* Task requirements:
Go through the listing beneath this task and return every line that carries the string "runs".
--------------------------------
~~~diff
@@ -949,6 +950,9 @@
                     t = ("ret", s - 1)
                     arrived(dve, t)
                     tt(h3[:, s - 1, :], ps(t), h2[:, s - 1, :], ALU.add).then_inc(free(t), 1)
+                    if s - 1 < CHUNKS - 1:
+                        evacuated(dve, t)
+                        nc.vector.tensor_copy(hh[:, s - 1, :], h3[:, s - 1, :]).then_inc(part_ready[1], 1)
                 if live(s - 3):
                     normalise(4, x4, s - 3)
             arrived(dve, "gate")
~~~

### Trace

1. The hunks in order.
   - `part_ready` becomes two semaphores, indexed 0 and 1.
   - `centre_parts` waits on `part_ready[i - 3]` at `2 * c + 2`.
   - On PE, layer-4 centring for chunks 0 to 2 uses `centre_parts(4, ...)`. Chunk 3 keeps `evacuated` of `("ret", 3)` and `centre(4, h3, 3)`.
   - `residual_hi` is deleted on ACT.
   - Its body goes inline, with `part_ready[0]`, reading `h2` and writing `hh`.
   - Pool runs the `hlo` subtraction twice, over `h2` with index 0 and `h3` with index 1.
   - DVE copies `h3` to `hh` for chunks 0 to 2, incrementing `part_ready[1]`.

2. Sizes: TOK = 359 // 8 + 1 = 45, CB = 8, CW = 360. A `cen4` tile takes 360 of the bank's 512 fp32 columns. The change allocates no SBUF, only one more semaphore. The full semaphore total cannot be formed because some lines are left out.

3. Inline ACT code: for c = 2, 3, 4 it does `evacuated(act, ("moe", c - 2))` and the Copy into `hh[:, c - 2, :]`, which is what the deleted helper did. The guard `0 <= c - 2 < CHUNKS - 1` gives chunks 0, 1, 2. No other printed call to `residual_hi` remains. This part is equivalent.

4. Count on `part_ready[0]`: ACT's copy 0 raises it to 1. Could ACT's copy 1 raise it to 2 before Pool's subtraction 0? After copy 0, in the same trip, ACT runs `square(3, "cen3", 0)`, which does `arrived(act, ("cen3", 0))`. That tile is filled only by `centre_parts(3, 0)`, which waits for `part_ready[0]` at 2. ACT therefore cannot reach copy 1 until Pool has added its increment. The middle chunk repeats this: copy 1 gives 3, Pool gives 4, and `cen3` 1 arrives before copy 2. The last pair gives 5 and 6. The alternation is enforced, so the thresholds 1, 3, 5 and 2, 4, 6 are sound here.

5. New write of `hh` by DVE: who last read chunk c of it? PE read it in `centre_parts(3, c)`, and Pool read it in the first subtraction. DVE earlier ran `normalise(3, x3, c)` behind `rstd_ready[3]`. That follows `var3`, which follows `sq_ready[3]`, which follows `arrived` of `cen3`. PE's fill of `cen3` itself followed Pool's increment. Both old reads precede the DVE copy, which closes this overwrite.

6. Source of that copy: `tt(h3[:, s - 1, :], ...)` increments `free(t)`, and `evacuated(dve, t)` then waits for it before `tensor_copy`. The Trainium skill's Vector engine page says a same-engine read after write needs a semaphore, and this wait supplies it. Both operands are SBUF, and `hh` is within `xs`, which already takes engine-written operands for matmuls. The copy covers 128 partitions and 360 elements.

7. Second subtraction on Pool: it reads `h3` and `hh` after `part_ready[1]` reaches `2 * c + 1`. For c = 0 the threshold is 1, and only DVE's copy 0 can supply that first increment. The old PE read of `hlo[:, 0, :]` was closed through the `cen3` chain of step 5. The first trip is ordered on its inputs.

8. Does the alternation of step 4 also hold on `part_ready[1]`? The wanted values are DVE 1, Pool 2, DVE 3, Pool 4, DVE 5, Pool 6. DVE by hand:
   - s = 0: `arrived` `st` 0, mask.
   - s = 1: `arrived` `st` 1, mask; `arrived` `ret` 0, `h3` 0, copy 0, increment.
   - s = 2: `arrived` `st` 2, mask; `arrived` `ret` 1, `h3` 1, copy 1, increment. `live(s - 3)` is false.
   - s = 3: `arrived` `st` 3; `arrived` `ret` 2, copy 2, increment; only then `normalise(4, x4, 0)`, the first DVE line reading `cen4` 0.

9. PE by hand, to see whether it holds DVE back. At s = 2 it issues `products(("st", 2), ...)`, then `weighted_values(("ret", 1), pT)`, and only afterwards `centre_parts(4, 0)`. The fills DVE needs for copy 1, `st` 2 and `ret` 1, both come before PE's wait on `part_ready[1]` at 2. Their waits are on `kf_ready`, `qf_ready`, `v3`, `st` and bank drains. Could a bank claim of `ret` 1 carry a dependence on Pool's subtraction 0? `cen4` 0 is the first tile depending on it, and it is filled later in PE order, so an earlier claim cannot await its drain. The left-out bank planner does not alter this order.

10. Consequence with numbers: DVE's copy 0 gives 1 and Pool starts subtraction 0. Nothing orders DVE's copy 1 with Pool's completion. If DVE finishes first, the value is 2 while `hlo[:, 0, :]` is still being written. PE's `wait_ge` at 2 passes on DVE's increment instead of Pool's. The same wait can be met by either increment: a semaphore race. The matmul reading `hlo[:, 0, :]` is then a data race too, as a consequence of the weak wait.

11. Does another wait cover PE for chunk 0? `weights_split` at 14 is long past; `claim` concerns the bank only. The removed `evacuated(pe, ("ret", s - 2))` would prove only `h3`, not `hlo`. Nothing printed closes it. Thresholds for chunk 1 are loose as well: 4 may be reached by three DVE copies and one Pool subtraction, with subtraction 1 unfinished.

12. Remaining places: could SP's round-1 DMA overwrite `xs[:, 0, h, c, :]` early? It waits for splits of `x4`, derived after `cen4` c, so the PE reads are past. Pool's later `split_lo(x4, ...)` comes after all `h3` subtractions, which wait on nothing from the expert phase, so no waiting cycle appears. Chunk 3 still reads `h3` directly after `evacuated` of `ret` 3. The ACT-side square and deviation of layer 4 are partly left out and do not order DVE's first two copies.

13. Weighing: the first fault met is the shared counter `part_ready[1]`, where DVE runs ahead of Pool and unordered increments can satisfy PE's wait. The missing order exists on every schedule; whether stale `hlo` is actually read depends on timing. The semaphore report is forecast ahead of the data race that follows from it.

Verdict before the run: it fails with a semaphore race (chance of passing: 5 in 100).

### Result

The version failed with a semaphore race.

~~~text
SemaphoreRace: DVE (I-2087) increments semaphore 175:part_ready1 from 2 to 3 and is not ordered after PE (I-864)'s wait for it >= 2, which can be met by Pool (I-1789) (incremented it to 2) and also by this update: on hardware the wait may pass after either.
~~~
--------------------------------
* Reply:
   - Pool runs the `hlo` subtraction twice, over `h2` with index 0 and `h3` with index 1.
4. Count on `part_ready[0]`: ACT's copy 0 raises it to 1. Could ACT's copy 1 raise it to 2 before Pool's subtraction 0? After copy 0, in the same trip, ACT runs `square(3, "cen3", 0)`, which does `arrived(act, ("cen3", 0))`. That tile is filled only by `centre_parts(3, 0)`, which waits for `part_ready[0]` at 2. ACT therefore cannot reach copy 1 until Pool has added its increment. The middle chunk repeats this: copy 1 gives 3, Pool gives 4, and `cen3` 1 arrives before copy 2. The last pair gives 5 and 6. The alternation is enforced, so the thresholds 1, 3, 5 and 2, 4, 6 are sound here.
13. Weighing: the first fault met is the shared counter `part_ready[1]`, where DVE runs ahead of Pool and unordered increments can satisfy PE's wait. The missing order exists on every schedule; whether stale `hlo` is actually read depends on timing. The semaphore report is forecast ahead of the data race that follows from it.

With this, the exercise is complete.